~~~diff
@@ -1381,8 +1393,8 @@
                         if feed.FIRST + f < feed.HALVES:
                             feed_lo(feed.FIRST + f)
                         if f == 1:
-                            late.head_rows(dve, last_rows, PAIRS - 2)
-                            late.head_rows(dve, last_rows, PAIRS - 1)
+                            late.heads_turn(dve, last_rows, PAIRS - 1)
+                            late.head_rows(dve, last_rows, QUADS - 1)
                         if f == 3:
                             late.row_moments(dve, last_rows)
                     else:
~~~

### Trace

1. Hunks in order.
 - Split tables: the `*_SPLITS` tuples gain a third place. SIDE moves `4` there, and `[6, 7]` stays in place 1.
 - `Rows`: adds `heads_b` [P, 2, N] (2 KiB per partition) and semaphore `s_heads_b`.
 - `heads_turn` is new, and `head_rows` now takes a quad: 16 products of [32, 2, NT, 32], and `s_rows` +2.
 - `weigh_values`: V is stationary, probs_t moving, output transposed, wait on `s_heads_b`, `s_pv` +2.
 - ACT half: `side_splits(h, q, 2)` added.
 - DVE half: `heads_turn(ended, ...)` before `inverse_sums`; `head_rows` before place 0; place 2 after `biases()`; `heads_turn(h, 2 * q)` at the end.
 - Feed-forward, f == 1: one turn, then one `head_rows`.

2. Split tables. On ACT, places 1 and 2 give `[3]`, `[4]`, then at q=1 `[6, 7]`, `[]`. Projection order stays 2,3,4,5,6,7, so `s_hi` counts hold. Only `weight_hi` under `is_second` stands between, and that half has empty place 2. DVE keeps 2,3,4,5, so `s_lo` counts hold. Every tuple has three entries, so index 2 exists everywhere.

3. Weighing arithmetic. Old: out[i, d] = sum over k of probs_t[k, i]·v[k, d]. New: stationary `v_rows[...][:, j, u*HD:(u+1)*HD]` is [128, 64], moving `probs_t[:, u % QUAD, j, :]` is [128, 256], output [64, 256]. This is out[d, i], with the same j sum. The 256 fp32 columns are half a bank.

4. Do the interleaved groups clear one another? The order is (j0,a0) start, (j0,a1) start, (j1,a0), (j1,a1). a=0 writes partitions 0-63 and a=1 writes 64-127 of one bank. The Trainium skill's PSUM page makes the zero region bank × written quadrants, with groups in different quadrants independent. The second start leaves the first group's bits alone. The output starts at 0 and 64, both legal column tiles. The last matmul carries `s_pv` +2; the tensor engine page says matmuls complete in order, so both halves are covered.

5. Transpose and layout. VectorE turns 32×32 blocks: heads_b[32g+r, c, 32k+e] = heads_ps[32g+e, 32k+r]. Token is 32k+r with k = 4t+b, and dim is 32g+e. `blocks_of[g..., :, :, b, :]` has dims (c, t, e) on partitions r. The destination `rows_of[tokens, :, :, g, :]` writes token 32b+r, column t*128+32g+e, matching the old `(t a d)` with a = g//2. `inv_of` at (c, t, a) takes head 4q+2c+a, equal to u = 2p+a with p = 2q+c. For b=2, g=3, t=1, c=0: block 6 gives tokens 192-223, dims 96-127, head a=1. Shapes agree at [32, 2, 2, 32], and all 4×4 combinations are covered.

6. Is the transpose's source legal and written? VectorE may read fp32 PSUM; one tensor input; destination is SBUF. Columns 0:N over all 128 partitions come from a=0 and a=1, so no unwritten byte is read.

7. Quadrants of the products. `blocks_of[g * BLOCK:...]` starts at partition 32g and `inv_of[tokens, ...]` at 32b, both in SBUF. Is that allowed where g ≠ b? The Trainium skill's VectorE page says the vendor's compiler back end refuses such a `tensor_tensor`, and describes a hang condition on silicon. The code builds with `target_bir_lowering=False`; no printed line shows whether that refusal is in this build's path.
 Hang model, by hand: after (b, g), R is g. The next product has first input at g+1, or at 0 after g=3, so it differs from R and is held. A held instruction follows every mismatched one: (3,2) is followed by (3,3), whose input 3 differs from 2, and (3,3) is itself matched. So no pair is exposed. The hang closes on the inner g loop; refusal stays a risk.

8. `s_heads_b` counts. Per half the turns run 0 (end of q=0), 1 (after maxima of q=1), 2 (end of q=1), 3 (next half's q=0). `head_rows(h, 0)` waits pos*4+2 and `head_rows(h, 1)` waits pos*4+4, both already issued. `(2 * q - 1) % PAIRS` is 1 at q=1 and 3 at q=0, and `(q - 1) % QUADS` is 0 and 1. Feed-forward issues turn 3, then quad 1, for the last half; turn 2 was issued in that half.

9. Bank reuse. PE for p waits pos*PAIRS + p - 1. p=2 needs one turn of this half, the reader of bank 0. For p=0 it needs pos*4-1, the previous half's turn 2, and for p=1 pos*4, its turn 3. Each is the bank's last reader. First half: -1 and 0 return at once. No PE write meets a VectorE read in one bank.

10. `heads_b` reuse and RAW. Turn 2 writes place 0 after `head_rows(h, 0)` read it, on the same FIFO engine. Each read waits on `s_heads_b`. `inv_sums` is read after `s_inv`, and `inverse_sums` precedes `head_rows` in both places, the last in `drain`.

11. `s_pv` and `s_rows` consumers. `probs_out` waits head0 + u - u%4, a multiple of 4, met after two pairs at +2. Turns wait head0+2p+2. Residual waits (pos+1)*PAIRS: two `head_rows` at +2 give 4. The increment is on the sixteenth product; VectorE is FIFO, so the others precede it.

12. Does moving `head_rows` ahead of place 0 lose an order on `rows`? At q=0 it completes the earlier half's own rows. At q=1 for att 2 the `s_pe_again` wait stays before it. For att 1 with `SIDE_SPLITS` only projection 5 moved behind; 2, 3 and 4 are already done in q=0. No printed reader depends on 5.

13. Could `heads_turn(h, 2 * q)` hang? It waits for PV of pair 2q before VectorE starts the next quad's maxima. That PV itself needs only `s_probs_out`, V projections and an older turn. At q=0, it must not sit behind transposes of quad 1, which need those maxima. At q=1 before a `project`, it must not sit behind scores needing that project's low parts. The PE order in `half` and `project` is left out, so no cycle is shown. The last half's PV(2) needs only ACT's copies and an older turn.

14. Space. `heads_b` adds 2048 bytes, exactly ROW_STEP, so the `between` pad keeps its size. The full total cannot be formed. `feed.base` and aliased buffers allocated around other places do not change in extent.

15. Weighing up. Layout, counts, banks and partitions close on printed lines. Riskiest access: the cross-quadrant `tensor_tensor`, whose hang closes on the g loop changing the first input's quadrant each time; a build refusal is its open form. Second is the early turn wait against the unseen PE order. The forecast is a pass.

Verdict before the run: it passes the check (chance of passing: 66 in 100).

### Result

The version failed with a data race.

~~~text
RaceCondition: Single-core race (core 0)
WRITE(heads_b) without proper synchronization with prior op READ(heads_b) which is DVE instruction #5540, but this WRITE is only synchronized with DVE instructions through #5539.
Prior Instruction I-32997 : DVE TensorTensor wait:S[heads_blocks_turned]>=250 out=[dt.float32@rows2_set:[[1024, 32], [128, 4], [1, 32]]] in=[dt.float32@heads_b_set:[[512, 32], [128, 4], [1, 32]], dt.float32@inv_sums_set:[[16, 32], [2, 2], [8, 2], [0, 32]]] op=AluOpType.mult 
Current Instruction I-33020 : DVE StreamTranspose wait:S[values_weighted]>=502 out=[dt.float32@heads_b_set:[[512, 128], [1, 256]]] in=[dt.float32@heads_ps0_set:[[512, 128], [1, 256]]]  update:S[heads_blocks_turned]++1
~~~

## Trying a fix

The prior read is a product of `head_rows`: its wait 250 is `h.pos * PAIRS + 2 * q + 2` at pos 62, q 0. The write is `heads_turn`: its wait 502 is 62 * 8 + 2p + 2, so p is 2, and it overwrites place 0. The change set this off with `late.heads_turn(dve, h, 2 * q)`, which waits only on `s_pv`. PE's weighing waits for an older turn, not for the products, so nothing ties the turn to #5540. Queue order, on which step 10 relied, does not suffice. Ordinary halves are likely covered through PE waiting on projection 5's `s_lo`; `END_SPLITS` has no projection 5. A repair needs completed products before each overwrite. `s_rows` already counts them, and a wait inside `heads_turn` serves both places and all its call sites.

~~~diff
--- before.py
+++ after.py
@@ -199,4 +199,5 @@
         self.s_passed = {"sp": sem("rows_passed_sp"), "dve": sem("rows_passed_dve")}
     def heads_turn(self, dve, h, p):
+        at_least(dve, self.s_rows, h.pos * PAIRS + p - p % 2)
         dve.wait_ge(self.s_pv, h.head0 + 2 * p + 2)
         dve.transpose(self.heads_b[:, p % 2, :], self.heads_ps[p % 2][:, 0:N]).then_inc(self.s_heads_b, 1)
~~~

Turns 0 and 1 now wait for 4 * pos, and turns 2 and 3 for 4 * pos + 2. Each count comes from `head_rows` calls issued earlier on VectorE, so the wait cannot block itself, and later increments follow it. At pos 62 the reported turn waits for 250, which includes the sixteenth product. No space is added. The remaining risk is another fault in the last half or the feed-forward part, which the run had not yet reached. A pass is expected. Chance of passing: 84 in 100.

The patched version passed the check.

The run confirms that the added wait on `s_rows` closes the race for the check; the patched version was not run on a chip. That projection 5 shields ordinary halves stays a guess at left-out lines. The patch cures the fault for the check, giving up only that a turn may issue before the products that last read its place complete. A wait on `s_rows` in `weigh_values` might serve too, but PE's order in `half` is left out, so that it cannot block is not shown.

§ **Your goal**
Output exactly the lines of the material above from the one containing "KiB per partition)" up to and including the one containing "4. Do the interleaved".

§ **Exercise solution**
 - `Rows`: adds `heads_b` [P, 2, N] (2 KiB per partition) and semaphore `s_heads_b`.
 - `heads_turn` is new, and `head_rows` now takes a quad: 16 products of [32, 2, NT, 32], and `s_rows` +2.
 - `weigh_values`: V is stationary, probs_t moving, output transposed, wait on `s_heads_b`, `s_pv` +2.
 - ACT half: `side_splits(h, q, 2)` added.
 - DVE half: `heads_turn(ended, ...)` before `inverse_sums`; `head_rows` before place 0; place 2 after `biases()`; `heads_turn(h, 2 * q)` at the end.
 - Feed-forward, f == 1: one turn, then one `head_rows`.

2. Split tables. On ACT, places 1 and 2 give `[3]`, `[4]`, then at q=1 `[6, 7]`, `[]`. Projection order stays 2,3,4,5,6,7, so `s_hi` counts hold. Only `weight_hi` under `is_second` stands between, and that half has empty place 2. DVE keeps 2,3,4,5, so `s_lo` counts hold. Every tuple has three entries, so index 2 exists everywhere.

3. Weighing arithmetic. Old: out[i, d] = sum over k of probs_t[k, i]·v[k, d]. New: stationary `v_rows[...][:, j, u*HD:(u+1)*HD]` is [128, 64], moving `probs_t[:, u % QUAD, j, :]` is [128, 256], output [64, 256]. This is out[d, i], with the same j sum. The 256 fp32 columns are half a bank.

4. Do the interleaved groups clear one another? The order is (j0,a0) start, (j0,a1) start, (j1,a0), (j1,a1). a=0 writes partitions 0-63 and a=1 writes 64-127 of one bank. The Trainium skill's PSUM page makes the zero region bank × written quadrants, with groups in different quadrants independent. The second start leaves the first group's bits alone. The output starts at 0 and 64, both legal column tiles. The last matmul carries `s_pv` +2; the tensor engine page says matmuls complete in order, so both halves are covered.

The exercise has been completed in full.